Découvrez la petite bibliothèque vidéoludique

Du nouveau du côté des jeux vidéos en bibliothèques ! Après le blog consacré à ce sujet, l’auteur de jvbib vient de lancer un nouveau blog qu’il présente comme une petite bibliothèque vidéoludique ! 794 point 8 est le nom de ce site, dans lequel les bibliothécaires auront reconnu l’indice dewey des jeux vidéos :-) Vous y trouverez de nombreux jeux commentés de manière précise et riche. Bravo pour cette chouette initiative ! 8-)

Pourquoi ce blog ?

Peut-être par manque de légitimité culturelle, les jeux vidéo sont encore relativement peu présents aujourd’hui en bibliothèque.

Mais la situation évolue. Alors qu’il trouve un public de plus en plus large dans la société, le jeu vidéo prend peu à peu en bibliothèque le chemin de la bande dessinée, de la musique ou du cinéma qui sont aujourd’hui présents dans toute médiathèque.

Cependant, ce n’est pas facile pour les bibliothèques d’acquérir des jeux vidéo et de les prêter car généralement, les éditeurs et constructeurs leur en refusent le droit et les titres présents dans les catalogues d’achats sont inintéressants.

Or depuis la première moitié des années 2000 on a vu l’apparition d’une nouvelle façon de jouer : en ligne, directement dans le navigateur internet. Il y a maintenant énormément de ces jeux, dans des genres assez divers, et c’est une façon tout à fait intéressante de pratiquer le jeu vidéo.

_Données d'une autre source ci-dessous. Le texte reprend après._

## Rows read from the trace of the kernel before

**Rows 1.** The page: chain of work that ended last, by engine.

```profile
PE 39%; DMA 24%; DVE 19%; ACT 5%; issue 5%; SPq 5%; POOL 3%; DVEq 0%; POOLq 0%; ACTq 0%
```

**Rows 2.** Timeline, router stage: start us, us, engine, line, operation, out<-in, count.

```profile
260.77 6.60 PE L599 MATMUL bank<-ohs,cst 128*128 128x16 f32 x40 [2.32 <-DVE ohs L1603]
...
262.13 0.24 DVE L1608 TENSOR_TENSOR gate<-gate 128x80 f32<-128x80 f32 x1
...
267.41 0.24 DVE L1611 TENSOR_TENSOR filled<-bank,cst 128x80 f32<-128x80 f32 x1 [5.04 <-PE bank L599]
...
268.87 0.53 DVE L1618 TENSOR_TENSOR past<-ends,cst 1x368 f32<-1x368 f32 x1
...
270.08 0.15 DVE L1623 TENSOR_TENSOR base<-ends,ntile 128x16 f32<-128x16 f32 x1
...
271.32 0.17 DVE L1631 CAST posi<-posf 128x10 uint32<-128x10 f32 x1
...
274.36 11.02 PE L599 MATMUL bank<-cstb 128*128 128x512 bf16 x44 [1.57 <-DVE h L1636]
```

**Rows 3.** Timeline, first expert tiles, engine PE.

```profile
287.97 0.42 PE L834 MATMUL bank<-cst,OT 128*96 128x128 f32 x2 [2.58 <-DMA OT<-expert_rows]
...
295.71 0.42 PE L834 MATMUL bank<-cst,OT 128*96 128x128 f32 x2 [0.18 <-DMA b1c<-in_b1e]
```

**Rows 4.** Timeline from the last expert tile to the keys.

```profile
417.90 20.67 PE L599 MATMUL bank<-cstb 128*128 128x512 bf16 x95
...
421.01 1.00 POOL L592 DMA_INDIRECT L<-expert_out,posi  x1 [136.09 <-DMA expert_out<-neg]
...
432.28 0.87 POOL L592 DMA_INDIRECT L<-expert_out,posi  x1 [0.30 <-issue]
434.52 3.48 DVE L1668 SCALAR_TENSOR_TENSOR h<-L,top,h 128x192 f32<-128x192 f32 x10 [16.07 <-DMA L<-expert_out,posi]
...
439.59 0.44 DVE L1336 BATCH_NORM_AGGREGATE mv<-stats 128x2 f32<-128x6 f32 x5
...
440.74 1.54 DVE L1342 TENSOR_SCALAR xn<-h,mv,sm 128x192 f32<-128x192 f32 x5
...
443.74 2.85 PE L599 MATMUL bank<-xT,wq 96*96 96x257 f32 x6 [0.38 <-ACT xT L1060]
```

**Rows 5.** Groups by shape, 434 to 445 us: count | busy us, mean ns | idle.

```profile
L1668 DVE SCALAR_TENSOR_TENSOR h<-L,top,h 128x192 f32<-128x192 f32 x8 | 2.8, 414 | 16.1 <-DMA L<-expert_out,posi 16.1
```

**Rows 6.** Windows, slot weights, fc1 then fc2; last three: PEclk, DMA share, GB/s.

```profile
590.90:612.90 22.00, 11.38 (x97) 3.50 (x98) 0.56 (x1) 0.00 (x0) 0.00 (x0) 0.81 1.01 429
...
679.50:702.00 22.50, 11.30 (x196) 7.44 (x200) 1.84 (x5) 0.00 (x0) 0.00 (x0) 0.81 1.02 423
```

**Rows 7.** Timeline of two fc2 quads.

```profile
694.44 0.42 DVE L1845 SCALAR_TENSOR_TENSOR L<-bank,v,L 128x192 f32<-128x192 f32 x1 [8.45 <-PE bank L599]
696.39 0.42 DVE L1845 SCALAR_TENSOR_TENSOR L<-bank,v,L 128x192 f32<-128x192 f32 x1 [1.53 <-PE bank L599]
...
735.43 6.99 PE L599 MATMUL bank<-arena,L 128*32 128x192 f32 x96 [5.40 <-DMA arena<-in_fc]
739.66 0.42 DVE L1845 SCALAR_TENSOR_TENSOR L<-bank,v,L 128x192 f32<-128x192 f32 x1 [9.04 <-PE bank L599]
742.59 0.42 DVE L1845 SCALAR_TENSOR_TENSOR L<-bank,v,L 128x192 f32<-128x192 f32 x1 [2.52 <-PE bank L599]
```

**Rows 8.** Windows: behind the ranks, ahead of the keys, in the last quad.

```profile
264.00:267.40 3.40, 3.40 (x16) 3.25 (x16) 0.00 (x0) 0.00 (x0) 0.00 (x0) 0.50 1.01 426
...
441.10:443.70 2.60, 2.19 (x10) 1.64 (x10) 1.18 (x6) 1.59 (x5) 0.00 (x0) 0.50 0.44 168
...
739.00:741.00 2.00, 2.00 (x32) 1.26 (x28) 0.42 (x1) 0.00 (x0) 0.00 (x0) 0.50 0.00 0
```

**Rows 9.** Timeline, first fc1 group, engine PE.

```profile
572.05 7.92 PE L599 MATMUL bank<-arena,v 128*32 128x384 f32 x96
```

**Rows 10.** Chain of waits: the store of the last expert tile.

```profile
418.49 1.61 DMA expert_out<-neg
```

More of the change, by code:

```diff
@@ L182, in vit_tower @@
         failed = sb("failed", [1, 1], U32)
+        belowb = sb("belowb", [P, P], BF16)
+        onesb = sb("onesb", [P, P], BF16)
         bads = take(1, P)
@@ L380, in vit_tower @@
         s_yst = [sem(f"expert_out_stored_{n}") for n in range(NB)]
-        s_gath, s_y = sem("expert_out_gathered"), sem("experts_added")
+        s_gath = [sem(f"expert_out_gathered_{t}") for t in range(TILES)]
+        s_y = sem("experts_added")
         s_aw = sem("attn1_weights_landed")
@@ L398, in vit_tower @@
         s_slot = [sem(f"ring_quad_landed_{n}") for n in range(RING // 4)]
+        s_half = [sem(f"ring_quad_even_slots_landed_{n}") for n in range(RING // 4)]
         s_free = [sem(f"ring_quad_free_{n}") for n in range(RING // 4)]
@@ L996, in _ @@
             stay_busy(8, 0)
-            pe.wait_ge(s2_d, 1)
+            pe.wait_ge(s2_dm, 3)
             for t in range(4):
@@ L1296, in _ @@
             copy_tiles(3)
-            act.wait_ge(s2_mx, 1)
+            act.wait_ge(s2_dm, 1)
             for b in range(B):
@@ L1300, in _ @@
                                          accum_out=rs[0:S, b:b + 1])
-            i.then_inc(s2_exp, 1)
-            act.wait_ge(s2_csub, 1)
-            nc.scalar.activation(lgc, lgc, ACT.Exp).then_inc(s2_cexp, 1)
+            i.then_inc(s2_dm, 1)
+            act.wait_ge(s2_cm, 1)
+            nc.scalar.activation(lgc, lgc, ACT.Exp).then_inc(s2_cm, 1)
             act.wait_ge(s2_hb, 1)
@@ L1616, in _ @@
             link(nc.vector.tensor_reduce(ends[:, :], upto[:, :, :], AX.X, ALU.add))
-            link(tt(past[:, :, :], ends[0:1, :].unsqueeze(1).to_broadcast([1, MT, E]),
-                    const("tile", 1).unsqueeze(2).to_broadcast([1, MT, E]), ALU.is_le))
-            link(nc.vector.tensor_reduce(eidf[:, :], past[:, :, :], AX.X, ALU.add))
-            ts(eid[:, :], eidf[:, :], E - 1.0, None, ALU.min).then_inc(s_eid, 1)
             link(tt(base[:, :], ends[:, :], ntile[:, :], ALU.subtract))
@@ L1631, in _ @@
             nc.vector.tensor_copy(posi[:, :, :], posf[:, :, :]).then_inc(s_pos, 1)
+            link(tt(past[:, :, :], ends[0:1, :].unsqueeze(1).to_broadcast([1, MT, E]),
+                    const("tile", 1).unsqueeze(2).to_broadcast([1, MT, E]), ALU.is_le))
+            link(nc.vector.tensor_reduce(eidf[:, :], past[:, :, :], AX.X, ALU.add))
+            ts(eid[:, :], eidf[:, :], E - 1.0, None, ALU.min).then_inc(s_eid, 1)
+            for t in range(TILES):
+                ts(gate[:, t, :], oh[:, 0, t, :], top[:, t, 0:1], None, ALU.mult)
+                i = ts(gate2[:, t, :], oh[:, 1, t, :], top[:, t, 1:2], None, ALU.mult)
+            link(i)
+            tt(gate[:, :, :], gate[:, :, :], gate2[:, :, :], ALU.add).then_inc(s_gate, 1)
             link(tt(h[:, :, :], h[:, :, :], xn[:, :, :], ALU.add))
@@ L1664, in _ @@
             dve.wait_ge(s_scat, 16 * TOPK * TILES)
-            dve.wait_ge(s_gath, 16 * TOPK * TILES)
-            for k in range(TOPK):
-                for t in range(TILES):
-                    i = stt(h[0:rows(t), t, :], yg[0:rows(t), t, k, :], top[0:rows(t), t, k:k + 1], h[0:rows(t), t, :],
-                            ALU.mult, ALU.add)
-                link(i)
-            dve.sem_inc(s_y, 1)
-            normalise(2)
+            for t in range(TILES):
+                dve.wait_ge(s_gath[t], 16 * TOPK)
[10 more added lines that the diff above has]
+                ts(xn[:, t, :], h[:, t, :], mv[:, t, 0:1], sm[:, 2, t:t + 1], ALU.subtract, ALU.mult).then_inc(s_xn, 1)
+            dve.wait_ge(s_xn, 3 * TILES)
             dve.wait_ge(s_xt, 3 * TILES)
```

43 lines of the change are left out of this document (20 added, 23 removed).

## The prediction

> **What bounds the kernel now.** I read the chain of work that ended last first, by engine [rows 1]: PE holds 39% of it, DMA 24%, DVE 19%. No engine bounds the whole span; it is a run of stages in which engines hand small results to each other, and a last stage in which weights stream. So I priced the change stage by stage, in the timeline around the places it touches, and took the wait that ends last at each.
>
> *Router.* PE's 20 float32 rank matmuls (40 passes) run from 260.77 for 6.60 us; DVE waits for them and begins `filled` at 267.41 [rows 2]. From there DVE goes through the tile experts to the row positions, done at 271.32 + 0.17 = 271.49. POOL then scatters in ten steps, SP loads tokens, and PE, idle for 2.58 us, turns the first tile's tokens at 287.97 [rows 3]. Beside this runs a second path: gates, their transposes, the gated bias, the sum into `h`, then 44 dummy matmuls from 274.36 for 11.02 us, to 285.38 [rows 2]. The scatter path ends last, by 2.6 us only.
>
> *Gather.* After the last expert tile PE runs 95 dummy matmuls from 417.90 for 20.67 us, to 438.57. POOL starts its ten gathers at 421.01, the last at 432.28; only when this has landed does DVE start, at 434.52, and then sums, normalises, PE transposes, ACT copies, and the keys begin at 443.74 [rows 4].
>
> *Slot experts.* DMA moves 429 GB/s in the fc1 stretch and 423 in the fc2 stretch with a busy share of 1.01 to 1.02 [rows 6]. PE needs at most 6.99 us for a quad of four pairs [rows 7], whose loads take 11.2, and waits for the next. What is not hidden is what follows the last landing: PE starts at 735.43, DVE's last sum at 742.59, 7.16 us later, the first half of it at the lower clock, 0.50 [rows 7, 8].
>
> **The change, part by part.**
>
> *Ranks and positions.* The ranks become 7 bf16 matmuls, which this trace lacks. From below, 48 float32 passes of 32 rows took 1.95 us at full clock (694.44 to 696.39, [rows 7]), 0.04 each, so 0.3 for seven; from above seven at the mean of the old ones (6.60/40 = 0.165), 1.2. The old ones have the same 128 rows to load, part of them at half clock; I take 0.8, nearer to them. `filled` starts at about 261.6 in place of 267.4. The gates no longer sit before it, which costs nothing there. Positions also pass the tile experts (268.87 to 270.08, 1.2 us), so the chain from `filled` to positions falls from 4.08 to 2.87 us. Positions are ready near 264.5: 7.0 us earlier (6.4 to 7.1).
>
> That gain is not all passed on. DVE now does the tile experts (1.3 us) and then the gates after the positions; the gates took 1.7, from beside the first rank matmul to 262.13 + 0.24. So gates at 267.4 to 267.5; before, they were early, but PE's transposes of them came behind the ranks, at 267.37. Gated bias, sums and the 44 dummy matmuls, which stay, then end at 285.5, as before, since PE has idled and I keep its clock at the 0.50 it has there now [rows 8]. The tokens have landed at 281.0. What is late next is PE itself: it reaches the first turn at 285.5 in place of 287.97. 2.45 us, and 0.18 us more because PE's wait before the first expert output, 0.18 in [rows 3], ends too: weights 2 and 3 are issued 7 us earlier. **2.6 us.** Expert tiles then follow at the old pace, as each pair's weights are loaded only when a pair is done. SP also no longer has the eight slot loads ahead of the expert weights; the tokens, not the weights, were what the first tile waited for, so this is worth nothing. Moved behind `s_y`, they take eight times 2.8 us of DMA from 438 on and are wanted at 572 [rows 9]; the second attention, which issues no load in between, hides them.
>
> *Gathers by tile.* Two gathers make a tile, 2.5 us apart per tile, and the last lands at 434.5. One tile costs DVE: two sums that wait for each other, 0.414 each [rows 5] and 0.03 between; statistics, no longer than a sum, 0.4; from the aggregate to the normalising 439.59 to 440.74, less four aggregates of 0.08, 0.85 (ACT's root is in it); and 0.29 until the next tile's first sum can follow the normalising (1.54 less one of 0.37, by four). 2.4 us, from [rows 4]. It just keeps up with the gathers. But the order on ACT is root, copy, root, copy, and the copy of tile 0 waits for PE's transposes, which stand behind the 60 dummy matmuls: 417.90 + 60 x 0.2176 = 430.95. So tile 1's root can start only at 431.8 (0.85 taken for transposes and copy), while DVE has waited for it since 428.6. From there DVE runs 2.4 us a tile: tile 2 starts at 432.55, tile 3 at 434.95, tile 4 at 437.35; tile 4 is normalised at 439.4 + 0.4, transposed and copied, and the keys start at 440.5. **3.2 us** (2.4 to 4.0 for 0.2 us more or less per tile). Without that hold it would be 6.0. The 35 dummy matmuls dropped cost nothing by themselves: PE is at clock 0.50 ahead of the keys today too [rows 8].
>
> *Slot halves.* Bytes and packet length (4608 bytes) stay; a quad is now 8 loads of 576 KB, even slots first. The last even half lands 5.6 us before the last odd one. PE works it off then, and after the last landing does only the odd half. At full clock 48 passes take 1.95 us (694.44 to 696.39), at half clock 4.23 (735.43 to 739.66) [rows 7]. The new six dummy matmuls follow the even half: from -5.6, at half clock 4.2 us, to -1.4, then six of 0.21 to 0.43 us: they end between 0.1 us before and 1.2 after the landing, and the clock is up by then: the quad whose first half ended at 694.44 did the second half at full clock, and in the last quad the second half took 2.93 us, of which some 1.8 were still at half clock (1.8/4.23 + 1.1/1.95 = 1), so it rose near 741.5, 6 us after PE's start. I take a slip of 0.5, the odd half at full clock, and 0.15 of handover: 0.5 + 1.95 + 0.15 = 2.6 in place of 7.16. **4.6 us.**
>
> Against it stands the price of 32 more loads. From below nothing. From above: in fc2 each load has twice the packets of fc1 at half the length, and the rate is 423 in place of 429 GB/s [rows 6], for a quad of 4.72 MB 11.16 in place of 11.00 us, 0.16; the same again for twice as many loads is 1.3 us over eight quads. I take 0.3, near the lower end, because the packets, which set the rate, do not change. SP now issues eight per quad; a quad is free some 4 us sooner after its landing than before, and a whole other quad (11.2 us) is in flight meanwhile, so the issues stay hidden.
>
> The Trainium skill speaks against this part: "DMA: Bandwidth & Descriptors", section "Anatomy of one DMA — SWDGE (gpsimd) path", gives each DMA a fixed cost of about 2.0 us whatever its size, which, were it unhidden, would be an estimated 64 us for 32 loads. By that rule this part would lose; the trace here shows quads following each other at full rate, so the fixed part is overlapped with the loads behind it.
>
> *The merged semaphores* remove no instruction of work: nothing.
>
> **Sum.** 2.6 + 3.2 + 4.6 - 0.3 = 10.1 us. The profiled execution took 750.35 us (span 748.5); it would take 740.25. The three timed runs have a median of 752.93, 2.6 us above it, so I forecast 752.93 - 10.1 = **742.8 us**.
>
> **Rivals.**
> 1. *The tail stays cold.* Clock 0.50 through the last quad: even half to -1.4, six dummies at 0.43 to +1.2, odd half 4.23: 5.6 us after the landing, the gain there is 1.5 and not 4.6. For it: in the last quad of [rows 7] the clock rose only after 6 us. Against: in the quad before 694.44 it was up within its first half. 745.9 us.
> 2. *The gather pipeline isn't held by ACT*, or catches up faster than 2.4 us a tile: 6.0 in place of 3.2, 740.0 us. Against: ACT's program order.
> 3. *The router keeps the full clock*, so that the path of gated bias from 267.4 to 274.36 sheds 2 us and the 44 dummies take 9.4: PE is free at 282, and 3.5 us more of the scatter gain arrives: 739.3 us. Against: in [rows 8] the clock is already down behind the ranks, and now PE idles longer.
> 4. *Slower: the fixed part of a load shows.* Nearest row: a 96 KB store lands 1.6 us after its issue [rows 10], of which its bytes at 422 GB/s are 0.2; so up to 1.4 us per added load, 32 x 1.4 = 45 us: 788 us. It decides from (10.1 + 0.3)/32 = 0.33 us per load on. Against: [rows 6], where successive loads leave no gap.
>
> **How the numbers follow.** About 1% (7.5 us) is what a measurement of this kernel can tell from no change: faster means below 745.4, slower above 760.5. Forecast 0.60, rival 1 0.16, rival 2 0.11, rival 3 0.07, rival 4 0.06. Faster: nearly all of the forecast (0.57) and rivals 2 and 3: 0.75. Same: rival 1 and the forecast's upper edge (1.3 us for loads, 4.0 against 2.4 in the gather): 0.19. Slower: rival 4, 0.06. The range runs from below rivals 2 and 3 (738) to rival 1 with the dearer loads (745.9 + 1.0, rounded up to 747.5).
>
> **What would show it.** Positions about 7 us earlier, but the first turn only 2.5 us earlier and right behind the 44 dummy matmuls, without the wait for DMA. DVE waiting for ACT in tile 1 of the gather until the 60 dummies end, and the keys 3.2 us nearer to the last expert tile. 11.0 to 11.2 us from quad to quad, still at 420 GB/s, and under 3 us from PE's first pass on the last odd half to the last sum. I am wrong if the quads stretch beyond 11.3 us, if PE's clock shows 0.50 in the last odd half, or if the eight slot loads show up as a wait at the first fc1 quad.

Ainsi, bien souvent, même des bibliothèques qui ne se pensent pas comme proposant du jeu vidéo à leurs usagers (car n’en achetant pas) en proposent tout de même puisque dans les faits, les ordinateurs publics connectés au net servent de porte d’accès au jeu vidéo. Ce que je veux dire c’est qu’il y a bien plus de bibliothèques dans lesquelles on peut jouer à des jeux vidéo que ce qu’on croit.

Il existe également de nombreux jeux qui, s’ils ne sont pas jouables dans un navigateur web, sont téléchargeables gratuitement. Ce sont les jeux freeware, issus de la scène amateur et/ou indépendante.

Pour qui ?

-> Bibliothécaires, vous avez dans ce site un fonds de jeux vidéo immédiatement accessibles. Pas besoin de se questionner sur la meilleure façon d’acheter des jeux, sur les droits de prêts, de consultation sur place, tout est disponible, tout est en ligne. Utilisez 794point8 comme un catalogue, piochez dedans, constituez à votre tour votre sélection, ou proposez ce blog tel quel sur vos ordinateurs, intéressez-vous au jeu vidéo!

-> Internautes normaux (rhoo, les bibliothécaires, ça va je plaisante hein, ne vous vexez pas ça ternit le chignon ;-) ), vous trouverez ici j’espère quelques références qui vous plairont : découvrez, commentez, partagez, amusez-vous!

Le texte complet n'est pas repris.